Observation data (J2000.0 epoch)
- Constellation: Boötes
- Right ascension: 15^{h} 08^{m} 42.62^{s}
- Declination: +27° 09′ 07.46″
- Redshift: 0.269595
- Heliocentric radial velocity: 80,823 ± 27 km/s
- Distance: 3,895.1 ± 272.7 Mly (1,194.25 ± 83.60 Mpc)
- Absolute magnitude (V): 14.49

Characteristics
- Type: BLLAC
- Size: ~853,000 ly (261.4 kpc) (estimated)

Other designations
- 2MASX J15084264+2709081, RHS 46, RX J1508.7+2709, LEDA 1799317, 4FGL J1508.8+2708, [MGL2009] BZB J1508+2709, 2WHSP J150842.5+270908, SDSS J150842.61+270907.7, 1RXS J150842.2+270910, LEDA 3516976

= RBS 1467 =

BL Lacertae object in the constellation Boötes

RBS 1467 also known as J1508.6+2709, is a BL Lacertae object located in the constellation of Boötes. The redshift of the object is (z) 0.269 and it was first discovered from the ROSAT Bright Survey as a point-like source by astronomers in October 1998 where it is designated as 1RXS J150842.2+270910.

== Description ==
RBS 1467 is BL Lac object with a B-band apparent magnitude of 18.8 magnitude with its total radio flux density estimated to be 39.9 mJy at 1.4 GHz frequencies. The V-band magnitude is estimated to be 18.50 magnitude while the flux density calculated by ROSAT band is 3.92 erg cm^{−2} s^{−1}.

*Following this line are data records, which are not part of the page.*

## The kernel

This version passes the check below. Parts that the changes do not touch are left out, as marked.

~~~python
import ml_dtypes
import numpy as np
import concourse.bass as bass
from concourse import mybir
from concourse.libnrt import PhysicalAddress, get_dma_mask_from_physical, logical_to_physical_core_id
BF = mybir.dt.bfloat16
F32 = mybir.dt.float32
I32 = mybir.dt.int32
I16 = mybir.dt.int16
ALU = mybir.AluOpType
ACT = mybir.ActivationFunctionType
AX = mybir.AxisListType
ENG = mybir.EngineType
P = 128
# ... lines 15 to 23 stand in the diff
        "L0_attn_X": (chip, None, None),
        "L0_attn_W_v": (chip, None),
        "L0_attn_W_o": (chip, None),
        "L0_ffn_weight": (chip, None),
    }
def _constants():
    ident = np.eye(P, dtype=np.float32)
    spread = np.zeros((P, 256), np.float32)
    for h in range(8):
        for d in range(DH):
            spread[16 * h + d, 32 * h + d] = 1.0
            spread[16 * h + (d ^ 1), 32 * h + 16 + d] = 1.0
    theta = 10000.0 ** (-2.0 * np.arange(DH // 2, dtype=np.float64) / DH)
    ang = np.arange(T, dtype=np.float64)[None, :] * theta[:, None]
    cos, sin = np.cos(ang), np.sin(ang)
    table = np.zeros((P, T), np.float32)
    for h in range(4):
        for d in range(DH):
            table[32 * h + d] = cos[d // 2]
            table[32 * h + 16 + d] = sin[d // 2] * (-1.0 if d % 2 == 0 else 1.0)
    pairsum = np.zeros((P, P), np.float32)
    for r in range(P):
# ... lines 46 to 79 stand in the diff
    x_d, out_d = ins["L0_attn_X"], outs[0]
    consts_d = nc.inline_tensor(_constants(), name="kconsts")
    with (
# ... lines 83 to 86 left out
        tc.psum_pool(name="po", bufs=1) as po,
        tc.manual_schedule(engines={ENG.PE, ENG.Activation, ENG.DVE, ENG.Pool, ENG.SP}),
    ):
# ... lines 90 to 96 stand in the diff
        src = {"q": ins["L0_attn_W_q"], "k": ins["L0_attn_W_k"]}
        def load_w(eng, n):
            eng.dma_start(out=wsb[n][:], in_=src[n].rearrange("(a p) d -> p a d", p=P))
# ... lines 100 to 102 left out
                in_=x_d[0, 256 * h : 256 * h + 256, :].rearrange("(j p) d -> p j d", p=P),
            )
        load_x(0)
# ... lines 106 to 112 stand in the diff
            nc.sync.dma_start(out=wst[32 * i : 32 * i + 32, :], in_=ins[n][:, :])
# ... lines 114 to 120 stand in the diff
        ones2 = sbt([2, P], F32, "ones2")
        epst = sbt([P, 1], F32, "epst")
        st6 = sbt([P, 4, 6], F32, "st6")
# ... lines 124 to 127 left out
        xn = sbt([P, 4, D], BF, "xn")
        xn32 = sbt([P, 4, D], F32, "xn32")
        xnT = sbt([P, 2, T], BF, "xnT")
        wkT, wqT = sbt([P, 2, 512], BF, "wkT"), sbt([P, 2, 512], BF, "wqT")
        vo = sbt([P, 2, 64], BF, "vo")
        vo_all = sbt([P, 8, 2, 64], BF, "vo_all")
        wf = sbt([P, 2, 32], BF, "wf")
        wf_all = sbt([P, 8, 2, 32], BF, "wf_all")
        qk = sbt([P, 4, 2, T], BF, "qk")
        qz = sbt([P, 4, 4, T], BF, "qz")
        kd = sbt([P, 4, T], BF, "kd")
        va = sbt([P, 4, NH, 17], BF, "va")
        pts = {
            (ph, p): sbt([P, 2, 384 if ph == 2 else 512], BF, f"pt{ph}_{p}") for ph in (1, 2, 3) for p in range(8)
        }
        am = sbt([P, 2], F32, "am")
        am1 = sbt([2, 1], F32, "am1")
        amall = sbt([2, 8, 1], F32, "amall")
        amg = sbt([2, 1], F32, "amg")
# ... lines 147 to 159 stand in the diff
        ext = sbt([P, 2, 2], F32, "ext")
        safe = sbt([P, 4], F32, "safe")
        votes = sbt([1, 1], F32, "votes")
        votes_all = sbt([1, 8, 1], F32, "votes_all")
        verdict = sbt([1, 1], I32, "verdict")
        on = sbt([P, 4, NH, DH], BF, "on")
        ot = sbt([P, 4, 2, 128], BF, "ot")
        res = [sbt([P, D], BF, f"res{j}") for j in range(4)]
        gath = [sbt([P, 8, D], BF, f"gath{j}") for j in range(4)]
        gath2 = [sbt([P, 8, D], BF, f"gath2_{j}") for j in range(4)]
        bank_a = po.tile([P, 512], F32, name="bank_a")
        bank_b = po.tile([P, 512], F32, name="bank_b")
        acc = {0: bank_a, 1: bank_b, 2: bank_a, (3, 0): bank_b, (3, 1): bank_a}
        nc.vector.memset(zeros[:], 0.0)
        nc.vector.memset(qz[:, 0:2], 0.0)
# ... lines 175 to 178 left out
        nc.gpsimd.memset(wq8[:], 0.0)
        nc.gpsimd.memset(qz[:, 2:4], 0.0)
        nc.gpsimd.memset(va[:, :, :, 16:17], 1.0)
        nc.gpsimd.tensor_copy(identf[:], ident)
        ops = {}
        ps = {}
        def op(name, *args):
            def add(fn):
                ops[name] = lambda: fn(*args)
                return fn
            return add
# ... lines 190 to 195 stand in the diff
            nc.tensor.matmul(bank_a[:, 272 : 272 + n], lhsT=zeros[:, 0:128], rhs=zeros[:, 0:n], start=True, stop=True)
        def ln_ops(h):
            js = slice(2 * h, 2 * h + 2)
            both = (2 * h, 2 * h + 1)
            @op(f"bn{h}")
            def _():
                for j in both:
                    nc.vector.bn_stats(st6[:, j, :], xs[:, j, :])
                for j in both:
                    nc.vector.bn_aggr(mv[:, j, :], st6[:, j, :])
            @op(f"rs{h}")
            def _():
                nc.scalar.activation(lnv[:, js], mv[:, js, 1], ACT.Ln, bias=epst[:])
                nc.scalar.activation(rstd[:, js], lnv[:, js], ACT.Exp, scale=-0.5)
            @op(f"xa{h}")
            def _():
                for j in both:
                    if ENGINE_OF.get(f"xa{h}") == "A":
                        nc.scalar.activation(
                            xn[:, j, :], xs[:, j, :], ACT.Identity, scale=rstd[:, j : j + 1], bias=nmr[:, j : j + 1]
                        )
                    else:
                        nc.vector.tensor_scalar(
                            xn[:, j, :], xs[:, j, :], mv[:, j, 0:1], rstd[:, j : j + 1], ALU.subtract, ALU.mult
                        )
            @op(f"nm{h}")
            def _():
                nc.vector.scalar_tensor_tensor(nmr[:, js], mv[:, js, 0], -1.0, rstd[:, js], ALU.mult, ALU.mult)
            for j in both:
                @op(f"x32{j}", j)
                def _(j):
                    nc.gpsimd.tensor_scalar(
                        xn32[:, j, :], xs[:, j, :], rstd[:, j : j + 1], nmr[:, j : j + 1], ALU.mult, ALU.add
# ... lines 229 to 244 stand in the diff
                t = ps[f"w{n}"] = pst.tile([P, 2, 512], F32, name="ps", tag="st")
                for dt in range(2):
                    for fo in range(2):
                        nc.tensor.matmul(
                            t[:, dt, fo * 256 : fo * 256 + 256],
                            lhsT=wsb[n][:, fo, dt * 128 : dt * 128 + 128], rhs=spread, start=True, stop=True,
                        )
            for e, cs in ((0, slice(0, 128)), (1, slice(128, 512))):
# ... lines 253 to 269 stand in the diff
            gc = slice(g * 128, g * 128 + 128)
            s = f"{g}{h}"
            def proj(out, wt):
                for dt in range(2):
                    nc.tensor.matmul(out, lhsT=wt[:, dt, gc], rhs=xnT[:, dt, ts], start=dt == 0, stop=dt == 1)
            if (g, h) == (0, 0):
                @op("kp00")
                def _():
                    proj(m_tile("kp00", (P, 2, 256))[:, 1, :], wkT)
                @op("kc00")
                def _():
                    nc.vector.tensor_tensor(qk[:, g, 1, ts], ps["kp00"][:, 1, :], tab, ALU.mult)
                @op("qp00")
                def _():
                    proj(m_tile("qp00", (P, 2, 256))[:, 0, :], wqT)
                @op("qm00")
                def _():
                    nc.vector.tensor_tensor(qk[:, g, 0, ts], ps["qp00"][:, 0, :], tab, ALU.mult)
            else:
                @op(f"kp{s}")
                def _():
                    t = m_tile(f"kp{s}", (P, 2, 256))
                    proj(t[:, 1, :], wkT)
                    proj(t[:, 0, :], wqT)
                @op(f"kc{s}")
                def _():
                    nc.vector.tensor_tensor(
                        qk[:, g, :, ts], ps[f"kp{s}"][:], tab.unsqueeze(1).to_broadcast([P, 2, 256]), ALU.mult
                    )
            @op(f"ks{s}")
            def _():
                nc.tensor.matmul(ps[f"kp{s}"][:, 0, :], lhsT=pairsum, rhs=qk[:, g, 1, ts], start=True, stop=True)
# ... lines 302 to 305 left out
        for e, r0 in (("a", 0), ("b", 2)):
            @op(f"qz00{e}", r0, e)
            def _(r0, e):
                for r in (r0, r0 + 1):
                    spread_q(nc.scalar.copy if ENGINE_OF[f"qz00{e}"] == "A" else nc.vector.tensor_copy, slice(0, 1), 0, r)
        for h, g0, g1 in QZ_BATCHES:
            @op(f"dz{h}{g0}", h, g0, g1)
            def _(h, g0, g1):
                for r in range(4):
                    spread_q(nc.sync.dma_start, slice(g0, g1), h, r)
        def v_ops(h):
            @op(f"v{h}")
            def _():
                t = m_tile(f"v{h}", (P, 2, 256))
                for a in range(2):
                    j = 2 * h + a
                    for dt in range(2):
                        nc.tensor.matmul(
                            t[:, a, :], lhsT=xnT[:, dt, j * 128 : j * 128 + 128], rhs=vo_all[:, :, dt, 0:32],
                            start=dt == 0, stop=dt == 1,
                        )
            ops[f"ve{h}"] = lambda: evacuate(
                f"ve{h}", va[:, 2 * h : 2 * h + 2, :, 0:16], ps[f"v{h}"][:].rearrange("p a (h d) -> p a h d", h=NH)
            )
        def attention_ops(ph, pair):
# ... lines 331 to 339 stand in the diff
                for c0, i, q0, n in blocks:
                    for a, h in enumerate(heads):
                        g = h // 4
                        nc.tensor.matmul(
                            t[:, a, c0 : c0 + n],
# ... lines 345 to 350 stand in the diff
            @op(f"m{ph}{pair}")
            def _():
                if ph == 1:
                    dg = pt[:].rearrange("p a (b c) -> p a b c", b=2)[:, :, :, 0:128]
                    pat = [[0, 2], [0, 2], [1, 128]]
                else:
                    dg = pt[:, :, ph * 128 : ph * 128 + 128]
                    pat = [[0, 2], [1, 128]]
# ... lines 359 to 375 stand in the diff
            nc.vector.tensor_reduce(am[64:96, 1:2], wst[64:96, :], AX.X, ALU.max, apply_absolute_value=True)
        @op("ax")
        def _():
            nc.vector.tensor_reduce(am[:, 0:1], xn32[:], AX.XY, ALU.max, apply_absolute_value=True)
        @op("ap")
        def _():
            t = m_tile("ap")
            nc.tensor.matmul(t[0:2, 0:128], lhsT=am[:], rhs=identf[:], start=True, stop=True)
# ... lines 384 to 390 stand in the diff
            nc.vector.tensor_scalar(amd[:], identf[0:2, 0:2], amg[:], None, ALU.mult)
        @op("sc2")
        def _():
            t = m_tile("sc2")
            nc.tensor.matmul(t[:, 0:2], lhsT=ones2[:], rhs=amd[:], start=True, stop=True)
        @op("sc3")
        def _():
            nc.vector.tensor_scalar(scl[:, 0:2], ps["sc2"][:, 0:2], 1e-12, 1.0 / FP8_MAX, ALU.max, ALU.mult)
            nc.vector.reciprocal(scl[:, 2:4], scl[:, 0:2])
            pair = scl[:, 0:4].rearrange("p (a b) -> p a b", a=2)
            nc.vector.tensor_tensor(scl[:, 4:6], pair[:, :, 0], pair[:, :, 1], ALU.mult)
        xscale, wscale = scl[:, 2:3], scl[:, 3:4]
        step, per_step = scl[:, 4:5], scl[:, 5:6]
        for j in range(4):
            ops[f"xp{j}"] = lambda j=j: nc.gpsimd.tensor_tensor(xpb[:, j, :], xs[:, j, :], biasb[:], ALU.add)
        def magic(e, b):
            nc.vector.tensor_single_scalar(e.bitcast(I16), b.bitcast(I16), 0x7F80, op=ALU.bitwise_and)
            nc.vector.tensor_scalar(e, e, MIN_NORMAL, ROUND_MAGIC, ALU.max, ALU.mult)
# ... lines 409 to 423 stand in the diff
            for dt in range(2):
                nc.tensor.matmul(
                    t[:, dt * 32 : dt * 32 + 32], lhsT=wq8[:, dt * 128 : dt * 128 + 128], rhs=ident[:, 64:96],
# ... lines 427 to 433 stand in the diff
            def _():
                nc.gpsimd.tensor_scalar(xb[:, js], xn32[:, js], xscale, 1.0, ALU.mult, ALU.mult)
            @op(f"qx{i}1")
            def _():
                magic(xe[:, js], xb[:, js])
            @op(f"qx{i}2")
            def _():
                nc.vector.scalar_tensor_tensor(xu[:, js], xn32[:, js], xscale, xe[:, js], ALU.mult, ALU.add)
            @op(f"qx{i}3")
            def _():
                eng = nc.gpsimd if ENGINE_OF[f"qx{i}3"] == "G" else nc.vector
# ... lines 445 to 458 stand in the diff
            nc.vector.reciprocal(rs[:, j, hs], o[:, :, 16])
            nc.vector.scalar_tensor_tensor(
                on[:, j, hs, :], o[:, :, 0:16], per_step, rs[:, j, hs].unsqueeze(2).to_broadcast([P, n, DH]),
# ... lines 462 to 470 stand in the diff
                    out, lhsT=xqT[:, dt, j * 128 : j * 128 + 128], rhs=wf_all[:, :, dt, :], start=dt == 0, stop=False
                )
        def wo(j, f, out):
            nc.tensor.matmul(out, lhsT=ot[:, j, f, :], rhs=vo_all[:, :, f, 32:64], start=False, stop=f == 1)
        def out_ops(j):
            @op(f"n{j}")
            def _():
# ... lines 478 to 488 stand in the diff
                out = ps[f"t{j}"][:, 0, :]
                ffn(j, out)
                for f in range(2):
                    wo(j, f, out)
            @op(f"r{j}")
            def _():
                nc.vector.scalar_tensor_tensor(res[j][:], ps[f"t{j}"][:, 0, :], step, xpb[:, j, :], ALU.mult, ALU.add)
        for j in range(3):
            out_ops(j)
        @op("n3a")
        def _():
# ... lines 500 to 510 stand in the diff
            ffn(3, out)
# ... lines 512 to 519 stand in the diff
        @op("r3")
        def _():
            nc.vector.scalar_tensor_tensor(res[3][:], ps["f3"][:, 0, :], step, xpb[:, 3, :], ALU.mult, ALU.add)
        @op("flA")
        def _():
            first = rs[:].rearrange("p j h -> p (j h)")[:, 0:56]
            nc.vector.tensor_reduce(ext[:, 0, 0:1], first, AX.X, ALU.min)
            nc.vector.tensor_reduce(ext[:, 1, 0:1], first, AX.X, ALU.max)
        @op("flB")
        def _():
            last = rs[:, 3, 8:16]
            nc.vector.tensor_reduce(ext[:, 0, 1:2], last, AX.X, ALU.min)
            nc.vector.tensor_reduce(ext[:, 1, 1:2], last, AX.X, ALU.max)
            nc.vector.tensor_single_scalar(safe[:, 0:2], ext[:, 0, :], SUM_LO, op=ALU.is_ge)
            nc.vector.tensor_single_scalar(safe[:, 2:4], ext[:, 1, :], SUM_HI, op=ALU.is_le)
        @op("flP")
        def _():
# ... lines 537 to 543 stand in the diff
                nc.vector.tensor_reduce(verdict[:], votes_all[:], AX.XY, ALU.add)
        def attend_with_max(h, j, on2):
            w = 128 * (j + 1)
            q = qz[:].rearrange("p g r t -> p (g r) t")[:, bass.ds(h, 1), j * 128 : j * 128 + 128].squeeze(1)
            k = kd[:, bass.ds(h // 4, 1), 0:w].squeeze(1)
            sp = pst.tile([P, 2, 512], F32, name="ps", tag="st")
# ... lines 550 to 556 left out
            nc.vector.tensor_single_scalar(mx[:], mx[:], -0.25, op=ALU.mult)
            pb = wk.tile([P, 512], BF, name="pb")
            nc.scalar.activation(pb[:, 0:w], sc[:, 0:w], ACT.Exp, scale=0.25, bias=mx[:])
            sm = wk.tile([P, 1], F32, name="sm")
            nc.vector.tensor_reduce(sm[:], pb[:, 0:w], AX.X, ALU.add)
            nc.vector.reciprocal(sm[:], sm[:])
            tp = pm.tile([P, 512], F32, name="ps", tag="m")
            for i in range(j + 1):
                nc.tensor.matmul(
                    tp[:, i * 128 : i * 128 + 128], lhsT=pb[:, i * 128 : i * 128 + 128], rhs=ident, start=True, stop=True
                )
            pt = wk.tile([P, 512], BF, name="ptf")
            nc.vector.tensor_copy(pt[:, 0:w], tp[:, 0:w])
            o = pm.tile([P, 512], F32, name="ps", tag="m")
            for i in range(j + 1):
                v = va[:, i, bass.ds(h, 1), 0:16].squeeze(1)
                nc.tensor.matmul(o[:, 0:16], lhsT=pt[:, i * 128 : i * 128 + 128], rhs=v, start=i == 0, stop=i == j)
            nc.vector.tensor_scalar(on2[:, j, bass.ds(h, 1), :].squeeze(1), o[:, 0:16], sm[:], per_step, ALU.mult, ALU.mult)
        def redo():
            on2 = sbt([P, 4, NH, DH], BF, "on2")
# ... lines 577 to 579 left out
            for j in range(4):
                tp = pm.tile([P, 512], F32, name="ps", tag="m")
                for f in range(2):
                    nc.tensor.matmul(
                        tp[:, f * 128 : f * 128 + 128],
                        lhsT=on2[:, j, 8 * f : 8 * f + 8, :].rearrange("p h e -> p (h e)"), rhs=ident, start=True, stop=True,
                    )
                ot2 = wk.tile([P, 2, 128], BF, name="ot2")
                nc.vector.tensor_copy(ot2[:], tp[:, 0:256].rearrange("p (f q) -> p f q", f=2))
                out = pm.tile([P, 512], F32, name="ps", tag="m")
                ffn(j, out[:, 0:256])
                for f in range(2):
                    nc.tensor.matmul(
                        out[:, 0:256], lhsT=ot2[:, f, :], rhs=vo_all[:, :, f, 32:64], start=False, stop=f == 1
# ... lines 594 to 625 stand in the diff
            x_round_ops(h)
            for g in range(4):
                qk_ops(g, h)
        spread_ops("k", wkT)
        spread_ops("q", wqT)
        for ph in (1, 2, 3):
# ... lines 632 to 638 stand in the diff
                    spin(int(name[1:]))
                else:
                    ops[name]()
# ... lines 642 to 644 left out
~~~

It is also categorized as a high-energy-peaked BL Lac object (HBL) based on its synchrotron peaked frequency of 17.3. A study published in 2012, has found it is a blazar detected by Fermi Gamma-ray Space Telescope with its gamma-ray photon flux measured to be 4.1 ± 1.1 × 10^{−10} photons cm^{−2} s^{−1} and has a gamma-ray photon spectral index of 1.97 ± 0.27 Γ_{γ}. The total X-ray flux density at 1 keV is found to be 1.01E-0.6 mJy.

Evidence found RBS 1467 is a radio-loud gamma-ray active galaxy. It has a presence of a radio jet, with the jet power being estimated to be 45.2 erg s^{−1}. The radius of the radio emission contained within a spherical region is found to be 16.8 centimeters while the magnetic field strength is -1.68 Gs. A study published in 2022, has detected a parsec-scale jet with the jet position angle of -131° and has a median distance of 2.9 milliarcseconds between its jet components and its radio core. A central supermassive black hole is found and estimated as 8.30 . The accretion disk luminosity is 43.95 erg/s.